Carl Jung recounted two dreams he had, in which it became clear to him that his empirical self – that is, his body and ego  were imagined by his true, unconscious Self. In the first dream, he saw a UFO in the sky that looked like a magic lantern. It sped through the sky and stopped about sixty or seventy yards away, pointing straight at him. Jung recounts (in Memories, Dreams, Reflections, page 355): "I awoke with a feeling of astonishment. Still half in the dream, the thought passed through my head: 'We always think that U.F.O.s are projections of ours. Now it turns out that we are their projections. I am projected by the magic lantern as C. G. Jung. But who manipulates the apparatus?'" In an earlier work titled Flying Saucers: A Modern Myth of Things Seen in the Sky, Jung had postulated that UFOs were psychological projections whose round, triangular, or lenticular shape represented the archetype of the Self – that is, our true, whole, integrated personality (often called the "Higher Self" in spirituality circles). Therefore, the dream suggested to Jung that his body and ego were projections of his true Self.

In another dream, he was hiking in the hills when he chanced upon a wayside chapel. He went in and saw a yogi in deep meditation. When he came closer, he realized that the yogi had his own face; the yogi was himself. He then awoke with the following thought (Memories, Dreams, Reflections, page 355): "'Aha, so he is the one who is meditating me.

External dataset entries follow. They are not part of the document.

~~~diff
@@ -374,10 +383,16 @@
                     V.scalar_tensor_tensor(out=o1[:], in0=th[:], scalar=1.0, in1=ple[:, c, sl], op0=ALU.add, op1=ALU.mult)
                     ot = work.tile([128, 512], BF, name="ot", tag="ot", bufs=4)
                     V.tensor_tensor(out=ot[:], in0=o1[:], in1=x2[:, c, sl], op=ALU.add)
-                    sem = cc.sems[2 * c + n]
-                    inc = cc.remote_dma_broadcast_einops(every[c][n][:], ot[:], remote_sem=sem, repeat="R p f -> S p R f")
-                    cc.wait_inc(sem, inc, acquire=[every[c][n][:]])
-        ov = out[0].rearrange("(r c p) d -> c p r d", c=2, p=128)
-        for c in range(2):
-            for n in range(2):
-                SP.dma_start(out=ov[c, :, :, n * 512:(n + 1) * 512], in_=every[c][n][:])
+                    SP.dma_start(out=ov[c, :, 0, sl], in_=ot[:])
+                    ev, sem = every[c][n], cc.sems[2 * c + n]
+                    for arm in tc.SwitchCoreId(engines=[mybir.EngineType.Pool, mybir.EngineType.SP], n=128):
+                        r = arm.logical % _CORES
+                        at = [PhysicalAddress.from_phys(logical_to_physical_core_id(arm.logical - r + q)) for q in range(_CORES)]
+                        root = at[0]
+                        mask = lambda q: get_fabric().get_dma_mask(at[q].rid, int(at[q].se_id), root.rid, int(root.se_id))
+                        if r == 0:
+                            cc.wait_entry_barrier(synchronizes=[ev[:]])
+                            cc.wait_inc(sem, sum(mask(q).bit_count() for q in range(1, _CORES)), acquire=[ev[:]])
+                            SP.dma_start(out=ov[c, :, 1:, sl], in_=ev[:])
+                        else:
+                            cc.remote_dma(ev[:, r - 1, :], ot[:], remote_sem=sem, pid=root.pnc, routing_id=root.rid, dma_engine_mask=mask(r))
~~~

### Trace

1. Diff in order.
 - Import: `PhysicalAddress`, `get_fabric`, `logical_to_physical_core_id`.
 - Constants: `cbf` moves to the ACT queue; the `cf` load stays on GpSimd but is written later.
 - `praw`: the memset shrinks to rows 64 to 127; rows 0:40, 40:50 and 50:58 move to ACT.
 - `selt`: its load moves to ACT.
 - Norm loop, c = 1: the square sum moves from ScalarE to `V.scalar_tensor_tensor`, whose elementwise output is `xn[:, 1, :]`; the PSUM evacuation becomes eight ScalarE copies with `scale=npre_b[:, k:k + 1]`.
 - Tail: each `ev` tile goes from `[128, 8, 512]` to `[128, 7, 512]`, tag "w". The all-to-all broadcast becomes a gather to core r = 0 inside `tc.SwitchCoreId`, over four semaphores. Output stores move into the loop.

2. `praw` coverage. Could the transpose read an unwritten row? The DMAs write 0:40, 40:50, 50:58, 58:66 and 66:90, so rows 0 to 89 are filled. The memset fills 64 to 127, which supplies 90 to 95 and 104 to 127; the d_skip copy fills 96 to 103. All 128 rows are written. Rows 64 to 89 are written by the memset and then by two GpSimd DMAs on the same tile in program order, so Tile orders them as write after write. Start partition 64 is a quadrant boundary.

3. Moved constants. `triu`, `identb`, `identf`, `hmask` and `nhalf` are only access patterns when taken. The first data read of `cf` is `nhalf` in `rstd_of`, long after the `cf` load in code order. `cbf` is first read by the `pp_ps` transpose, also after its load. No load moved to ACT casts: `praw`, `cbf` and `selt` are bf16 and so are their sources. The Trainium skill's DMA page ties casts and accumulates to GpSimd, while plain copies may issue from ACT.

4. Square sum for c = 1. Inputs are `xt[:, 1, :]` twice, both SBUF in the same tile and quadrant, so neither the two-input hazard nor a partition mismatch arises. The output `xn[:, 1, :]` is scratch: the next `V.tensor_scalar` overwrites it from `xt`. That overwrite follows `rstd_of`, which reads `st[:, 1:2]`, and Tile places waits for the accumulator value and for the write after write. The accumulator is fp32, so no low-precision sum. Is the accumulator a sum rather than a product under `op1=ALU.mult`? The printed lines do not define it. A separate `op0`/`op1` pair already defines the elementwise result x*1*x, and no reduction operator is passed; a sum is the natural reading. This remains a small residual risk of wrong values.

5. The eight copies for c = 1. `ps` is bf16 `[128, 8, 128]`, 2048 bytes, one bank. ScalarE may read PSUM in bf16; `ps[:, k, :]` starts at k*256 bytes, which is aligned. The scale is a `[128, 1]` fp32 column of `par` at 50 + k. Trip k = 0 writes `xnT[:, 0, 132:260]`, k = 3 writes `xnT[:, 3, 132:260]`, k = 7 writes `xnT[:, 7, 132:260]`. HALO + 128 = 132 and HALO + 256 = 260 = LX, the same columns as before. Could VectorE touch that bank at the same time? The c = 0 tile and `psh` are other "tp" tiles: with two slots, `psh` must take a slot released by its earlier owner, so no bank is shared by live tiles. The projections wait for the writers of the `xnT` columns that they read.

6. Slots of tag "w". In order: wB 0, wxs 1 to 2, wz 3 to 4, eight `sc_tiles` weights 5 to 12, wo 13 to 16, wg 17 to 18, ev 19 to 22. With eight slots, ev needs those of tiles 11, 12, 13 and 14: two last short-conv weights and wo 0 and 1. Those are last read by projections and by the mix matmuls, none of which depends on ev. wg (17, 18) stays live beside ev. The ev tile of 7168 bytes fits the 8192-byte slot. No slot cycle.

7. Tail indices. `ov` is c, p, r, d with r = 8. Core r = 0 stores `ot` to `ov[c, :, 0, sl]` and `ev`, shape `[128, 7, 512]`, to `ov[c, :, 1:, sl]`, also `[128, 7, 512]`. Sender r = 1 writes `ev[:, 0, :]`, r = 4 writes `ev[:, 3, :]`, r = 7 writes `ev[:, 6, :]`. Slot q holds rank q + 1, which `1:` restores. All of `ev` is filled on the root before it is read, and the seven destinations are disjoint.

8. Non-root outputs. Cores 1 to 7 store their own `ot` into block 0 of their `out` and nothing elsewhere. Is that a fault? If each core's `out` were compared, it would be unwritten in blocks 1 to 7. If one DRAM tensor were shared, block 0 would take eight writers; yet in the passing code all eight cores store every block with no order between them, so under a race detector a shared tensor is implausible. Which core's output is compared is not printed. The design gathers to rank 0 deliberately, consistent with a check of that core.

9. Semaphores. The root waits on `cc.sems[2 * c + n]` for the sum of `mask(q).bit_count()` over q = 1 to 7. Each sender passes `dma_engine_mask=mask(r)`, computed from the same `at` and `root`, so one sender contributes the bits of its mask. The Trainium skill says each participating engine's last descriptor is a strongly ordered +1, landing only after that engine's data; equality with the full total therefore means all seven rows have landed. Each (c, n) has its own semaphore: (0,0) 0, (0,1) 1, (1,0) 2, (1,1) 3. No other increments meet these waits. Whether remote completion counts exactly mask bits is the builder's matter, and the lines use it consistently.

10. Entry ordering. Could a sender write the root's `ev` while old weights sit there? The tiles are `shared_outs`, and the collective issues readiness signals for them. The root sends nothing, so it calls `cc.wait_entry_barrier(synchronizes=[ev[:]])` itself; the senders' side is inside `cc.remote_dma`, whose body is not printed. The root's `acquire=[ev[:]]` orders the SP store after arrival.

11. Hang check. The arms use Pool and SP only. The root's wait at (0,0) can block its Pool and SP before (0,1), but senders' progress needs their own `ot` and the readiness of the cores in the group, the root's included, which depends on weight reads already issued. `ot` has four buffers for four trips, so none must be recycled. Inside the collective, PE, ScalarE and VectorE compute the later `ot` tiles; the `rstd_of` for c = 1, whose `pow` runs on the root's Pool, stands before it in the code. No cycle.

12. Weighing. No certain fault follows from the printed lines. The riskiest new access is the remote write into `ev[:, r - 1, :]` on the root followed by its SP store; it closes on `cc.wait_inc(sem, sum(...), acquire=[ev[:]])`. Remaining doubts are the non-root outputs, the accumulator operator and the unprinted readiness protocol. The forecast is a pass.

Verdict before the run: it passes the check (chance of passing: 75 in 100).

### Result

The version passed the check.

He has a dream, and I am it.' I knew that when he awakened, I would no longer be." Yet, when the yogi awoke, on 6 June 1961, Jung's body was left behind in our empirical world. Who was meditating that into existence?

Alan Watts explained the underlying intuition here in a very cogent and concise manner. He wrote in The Book On the Taboo Against Knowing Who You Are, page 79: "The death of the individual is not disconnection but simply withdrawal. The corpse is like a footprint or an echo  the dissolving trace of something the Self has ceased to do." Watts is right on. Yet, his explanation leaves one question open: If the corpse is an echo of something the Self is no longer imagining, where is it echoing? What is the medium where the dissolving traces of an image no longer imagined still reverberate?

Perhaps it reverberates in the minds of those still in the dream. You see, when many minds (in the sense of many points-of-view of Mind) contribute to a collective dream, the images being dreamed-up acquire a special kind of 'momentum' associated to their sharing across minds, as I discussed in Dreamed up Reality; they seem to gain a life of their own, independent of any individual mind. Such momentum prevents sudden discontinuities from arising in the dreamed-up storyline. This may actually explain why the 'puffing' of things in and out of existence only happens at the microscopic, quantum level – well-away from our conscious awareness  and not at the level of tables, chairs, and people. So when a person's Self stops imagining the person's body, the image of the body persists as an echo in the minds of all other people still partaking in the collective dream of physical reality, so there is continuity in their storylines. Still, as any echo, the body image dies out slowly but inexorably, for its main sustaining force  the coherence continuously imparted on it by the imagination of its own Self – has withdrawn, leaving the body image at the mercy of entropy.

As an image, the corpse is part of those who stay, not of the one who departed.